- **WHAT IS BEING ASKED**
Scan the material for the word "Identity" and copy each line where it occurs.

- **RECORDS FOR THE TASK**
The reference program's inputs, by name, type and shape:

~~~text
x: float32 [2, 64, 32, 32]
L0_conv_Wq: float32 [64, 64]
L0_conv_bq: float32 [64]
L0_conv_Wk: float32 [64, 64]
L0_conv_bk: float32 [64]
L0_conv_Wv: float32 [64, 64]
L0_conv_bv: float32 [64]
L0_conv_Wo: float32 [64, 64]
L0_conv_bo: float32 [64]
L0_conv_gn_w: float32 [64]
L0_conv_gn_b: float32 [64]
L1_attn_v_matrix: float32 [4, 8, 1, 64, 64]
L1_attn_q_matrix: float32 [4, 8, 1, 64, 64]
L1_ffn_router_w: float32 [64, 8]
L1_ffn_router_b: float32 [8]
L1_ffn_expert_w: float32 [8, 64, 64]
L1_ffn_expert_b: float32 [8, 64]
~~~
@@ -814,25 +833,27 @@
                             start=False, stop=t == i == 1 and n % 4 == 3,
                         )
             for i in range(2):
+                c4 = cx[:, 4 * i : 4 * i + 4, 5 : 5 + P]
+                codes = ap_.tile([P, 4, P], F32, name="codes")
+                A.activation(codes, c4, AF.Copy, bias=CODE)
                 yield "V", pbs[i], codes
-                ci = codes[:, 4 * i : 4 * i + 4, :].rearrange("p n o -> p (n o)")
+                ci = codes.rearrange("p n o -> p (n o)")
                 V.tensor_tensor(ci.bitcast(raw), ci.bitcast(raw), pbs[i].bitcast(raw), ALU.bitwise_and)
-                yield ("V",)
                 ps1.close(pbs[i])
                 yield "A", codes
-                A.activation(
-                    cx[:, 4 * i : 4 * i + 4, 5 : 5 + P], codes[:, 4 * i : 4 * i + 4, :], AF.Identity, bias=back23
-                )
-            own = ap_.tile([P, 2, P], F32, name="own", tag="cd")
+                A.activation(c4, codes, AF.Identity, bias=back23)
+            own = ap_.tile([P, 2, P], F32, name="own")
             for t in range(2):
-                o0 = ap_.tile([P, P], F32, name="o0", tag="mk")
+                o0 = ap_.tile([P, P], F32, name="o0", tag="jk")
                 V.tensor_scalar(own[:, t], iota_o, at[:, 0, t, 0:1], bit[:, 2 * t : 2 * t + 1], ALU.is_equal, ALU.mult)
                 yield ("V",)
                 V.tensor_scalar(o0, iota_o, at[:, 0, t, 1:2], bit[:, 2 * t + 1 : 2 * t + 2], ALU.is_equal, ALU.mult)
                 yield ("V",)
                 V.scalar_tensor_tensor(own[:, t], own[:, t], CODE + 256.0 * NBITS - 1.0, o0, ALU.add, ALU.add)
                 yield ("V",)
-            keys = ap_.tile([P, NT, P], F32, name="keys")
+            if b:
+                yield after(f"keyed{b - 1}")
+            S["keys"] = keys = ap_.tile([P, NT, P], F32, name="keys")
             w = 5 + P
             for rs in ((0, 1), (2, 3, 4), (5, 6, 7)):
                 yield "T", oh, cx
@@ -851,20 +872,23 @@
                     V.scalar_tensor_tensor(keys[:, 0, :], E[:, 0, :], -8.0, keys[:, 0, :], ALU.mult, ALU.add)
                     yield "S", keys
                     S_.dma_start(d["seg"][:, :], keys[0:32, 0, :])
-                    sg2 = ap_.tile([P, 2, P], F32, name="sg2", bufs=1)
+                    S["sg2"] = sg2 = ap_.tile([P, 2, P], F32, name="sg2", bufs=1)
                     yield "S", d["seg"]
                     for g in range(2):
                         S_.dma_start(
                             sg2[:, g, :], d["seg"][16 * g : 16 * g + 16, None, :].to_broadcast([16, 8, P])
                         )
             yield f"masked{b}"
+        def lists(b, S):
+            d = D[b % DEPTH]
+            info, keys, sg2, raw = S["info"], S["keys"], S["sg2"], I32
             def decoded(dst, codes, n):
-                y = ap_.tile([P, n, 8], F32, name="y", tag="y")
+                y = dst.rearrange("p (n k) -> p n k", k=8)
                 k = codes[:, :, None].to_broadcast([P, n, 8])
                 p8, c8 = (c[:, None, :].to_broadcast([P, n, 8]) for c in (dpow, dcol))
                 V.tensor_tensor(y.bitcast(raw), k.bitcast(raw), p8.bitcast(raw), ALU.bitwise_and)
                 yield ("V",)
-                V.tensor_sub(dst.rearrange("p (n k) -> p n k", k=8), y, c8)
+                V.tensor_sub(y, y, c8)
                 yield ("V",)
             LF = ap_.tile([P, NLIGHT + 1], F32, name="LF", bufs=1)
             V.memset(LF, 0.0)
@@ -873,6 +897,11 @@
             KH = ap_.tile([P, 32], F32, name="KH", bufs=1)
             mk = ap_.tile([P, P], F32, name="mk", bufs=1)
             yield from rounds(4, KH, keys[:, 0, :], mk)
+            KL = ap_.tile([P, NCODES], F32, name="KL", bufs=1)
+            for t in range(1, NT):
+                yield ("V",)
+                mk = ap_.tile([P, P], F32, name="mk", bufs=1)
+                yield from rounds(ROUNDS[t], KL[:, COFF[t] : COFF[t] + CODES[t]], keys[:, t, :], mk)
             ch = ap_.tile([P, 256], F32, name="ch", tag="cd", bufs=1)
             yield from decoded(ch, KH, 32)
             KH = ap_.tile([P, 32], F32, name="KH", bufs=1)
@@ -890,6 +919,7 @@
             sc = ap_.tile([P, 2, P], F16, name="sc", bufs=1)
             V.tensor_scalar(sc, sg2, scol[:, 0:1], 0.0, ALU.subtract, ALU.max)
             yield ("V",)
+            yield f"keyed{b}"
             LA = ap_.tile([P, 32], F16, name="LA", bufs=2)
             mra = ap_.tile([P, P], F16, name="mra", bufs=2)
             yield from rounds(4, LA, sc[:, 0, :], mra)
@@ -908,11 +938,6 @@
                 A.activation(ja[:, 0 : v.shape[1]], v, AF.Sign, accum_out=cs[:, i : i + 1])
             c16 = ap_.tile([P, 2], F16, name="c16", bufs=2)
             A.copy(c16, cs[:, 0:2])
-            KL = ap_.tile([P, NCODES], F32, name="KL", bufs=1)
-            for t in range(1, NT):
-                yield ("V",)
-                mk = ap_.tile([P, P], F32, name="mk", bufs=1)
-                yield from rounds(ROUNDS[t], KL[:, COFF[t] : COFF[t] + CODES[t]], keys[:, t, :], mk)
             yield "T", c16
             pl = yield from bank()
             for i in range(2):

==

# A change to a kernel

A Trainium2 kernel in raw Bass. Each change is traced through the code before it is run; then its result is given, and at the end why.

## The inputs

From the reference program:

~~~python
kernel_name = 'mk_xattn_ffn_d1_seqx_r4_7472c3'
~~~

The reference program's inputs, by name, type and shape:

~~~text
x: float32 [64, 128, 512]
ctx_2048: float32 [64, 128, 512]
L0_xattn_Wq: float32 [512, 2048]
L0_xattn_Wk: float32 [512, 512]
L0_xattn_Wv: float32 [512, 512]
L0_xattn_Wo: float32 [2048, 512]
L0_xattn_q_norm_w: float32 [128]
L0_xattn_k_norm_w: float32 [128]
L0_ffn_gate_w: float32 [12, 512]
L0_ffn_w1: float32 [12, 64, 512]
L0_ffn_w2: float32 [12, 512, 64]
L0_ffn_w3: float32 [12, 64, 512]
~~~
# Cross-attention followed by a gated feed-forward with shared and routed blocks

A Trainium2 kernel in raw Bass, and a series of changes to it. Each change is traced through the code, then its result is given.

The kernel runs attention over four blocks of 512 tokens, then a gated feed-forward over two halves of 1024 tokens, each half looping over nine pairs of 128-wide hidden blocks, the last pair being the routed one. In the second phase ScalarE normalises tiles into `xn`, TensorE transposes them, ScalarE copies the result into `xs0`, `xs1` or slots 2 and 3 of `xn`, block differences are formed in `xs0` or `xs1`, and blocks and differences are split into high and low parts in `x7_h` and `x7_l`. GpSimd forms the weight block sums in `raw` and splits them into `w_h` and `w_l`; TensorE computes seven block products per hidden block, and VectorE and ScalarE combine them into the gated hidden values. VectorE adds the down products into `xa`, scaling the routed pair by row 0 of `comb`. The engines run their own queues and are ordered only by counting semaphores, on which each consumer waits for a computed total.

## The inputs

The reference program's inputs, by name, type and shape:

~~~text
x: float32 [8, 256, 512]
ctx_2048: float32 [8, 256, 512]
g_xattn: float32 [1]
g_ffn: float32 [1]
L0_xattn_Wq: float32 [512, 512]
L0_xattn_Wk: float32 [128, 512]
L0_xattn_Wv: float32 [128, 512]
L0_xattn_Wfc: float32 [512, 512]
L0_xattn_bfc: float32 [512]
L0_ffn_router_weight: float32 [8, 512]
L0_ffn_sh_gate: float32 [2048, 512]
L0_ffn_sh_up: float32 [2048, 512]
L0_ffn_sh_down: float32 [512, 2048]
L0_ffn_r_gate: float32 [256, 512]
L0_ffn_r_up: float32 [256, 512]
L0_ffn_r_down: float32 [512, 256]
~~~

- **EXPECTED ANSWER**
-                    cx[:, 4 * i : 4 * i + 4, 5 : 5 + P], codes[:, 4 * i : 4 * i + 4, :], AF.Identity, bias=back23
+                A.activation(c4, codes, AF.Identity, bias=back23)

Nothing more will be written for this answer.